My head lifted just enough to see the pale blur of Draco's figure in the doorway. He froze when he took in the sight, all of us gathered on one bed, Aurelia curled between me and Lorenzo, Theo's knees drawn tight to his chest, my own hand still gripping Aurelia as though she might disappear. For a moment I thought he'd sneer, or scold, or simply turn away.
But he didn't.
He lingered, silent, his gaze flicking over us, something unreadable shadowing his sharp face. Then, without a word, he stepped inside. The door clicked softly shut behind him, muffling the rest of the house. He crossed the room with slow, measured steps, and the bed dipped again as he eased down beside Theo. Theo shifted, pressing his shoulder unconsciously closer to Draco's, and Draco allowed it, his hand brushing faintly against Theo's wrist in something that looked almost accidental. But it wasn't. We all knew it wasn't.
For the first time in what felt like years, there were no walls between us, no barbed words, no sharp edges. Just us, the ones who had slaughtered and burned and destroyed, huddled together like frightened children in the wreckage of our own lives. Nobody dared to breathe too loud. Nobody dared to break it.
This is what keeps us alive.
Not the missions, not the violence, not the Dark Lord's approval, but this. The simple fact that none of us wanted to be alone. The room was warm with our closeness, the air thick with breath and silence, when the door swung open again.
Mattheo stood in the threshold.
He didn't step forward immediately. He only leaned against the frame, shadows cutting sharp angles into his face, his eyes sweeping over us where we lay pressed together on the sagging mattress. Aurelia tucked into my arms, Lorenzo curled against my back, Theo drawn in tight beside Draco, a cluster of bodies where once there should have been distance.

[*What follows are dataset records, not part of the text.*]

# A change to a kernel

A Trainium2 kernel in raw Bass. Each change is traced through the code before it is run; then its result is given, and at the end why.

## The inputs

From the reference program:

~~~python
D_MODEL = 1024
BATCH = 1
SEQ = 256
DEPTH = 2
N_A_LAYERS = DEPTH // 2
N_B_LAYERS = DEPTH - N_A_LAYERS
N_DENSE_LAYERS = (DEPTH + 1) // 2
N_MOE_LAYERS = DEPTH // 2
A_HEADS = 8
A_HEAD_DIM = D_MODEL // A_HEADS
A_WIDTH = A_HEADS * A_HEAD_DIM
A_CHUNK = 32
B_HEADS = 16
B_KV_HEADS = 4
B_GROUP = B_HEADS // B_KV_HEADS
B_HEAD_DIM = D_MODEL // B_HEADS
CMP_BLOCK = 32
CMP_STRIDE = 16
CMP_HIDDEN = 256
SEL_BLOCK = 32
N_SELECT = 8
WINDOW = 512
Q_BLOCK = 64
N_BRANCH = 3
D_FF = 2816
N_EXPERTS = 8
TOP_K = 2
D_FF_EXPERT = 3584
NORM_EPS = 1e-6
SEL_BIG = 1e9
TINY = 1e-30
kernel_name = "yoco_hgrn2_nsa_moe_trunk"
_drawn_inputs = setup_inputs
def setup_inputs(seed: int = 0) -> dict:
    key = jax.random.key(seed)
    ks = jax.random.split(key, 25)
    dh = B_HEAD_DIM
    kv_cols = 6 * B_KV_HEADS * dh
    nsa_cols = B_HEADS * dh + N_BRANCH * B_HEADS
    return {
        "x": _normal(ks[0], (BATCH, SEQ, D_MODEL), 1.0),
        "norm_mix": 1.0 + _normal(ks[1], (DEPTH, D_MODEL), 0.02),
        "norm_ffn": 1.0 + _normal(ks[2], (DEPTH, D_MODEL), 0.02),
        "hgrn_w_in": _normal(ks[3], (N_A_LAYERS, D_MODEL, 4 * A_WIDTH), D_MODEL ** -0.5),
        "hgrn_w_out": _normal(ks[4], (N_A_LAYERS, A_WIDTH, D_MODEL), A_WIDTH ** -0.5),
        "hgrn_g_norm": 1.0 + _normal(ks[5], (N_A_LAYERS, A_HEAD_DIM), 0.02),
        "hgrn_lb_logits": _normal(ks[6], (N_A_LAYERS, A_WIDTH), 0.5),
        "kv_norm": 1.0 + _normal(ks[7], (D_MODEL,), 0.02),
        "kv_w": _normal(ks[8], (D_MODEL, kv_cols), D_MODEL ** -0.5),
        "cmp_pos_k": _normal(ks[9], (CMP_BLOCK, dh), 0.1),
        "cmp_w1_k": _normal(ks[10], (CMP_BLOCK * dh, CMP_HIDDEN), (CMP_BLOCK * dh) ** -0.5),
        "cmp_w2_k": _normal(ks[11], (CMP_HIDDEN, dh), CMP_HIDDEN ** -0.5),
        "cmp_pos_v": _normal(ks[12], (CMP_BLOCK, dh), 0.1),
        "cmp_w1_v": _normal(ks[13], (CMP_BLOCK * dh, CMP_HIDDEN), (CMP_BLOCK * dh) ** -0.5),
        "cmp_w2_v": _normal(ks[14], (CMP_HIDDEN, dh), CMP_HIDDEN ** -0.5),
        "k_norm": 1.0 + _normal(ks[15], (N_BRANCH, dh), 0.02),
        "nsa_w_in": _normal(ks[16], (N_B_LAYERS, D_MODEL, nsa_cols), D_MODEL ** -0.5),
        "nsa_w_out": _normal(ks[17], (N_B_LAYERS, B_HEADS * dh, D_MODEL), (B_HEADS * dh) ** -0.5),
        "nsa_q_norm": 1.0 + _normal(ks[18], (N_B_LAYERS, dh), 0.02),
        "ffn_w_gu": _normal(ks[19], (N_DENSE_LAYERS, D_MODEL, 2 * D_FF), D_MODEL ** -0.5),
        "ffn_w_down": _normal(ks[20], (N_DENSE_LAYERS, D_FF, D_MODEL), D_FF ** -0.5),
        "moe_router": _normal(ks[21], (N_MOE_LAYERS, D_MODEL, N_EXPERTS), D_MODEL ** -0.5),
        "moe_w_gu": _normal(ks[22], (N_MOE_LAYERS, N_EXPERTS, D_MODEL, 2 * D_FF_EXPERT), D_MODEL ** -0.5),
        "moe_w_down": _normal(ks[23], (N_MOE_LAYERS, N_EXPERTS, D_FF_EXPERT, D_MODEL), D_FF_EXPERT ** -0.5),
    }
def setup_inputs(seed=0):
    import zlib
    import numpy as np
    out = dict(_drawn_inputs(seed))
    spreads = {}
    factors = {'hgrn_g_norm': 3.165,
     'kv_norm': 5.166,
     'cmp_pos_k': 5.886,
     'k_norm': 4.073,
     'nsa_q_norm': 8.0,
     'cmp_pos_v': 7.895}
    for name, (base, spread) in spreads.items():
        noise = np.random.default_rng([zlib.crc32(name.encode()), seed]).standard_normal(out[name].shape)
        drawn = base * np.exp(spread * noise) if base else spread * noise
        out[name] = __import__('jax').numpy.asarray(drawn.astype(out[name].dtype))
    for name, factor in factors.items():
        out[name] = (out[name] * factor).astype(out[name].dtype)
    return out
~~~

For a long moment he just stared. There was no expression at first, nothing but the hard gleam of his eyes, and I almost thought, maybe he'll understand. Maybe he'll cross the floor like Draco had, slip down beside us without a word, let the night close around us like a fragile shield.

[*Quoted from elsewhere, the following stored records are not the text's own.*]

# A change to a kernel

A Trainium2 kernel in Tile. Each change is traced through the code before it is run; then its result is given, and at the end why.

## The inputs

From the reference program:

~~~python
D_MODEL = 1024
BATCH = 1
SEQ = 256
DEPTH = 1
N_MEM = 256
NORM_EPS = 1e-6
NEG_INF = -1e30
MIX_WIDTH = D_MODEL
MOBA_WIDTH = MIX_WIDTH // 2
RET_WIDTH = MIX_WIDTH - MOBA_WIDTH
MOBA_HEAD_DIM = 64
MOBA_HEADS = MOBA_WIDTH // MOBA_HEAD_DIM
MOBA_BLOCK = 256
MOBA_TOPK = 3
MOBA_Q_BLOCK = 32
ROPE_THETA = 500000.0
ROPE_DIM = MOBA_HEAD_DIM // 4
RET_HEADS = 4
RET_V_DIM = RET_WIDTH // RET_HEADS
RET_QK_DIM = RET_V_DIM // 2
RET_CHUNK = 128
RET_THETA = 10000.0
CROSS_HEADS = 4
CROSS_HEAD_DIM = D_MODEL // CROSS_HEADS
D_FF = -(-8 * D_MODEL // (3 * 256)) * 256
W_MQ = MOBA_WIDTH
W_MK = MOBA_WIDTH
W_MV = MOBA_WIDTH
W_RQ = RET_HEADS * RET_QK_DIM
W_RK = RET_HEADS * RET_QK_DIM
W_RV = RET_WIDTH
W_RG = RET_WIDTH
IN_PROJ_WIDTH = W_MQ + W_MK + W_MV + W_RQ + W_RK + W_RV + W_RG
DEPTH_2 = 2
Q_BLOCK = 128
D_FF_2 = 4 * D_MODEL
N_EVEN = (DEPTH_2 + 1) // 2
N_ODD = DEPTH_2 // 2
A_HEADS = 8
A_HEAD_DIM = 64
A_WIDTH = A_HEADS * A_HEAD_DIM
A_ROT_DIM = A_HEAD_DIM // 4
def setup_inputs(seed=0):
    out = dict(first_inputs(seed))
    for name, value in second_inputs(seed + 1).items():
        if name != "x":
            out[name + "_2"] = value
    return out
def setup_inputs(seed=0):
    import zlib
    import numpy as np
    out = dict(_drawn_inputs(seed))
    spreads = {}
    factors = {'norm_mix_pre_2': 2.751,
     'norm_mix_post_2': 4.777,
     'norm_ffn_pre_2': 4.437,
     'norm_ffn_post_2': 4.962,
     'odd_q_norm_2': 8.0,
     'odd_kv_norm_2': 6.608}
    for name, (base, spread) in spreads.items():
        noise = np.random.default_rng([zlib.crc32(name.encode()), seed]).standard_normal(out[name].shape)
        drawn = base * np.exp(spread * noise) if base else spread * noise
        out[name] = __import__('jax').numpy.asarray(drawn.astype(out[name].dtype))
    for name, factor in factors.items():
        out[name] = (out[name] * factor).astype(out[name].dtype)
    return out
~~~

But then the smirk cut across his mouth. Cruel and jagged.
"What the fuck is this?" His voice was low but sharp, cutting through the quiet like a blade. "All of you, piled up like frightened children. Pathetic."
Aurelia stiffened in my arms, her body rigid at the sound of him, and Theo flinched visibly, shrinking back toward Draco. Lorenzo shifted behind me but didn't move away, his arm still heavy across my chest as if daring Mattheo to comment further.
"We're not—" I started, but he cut me off.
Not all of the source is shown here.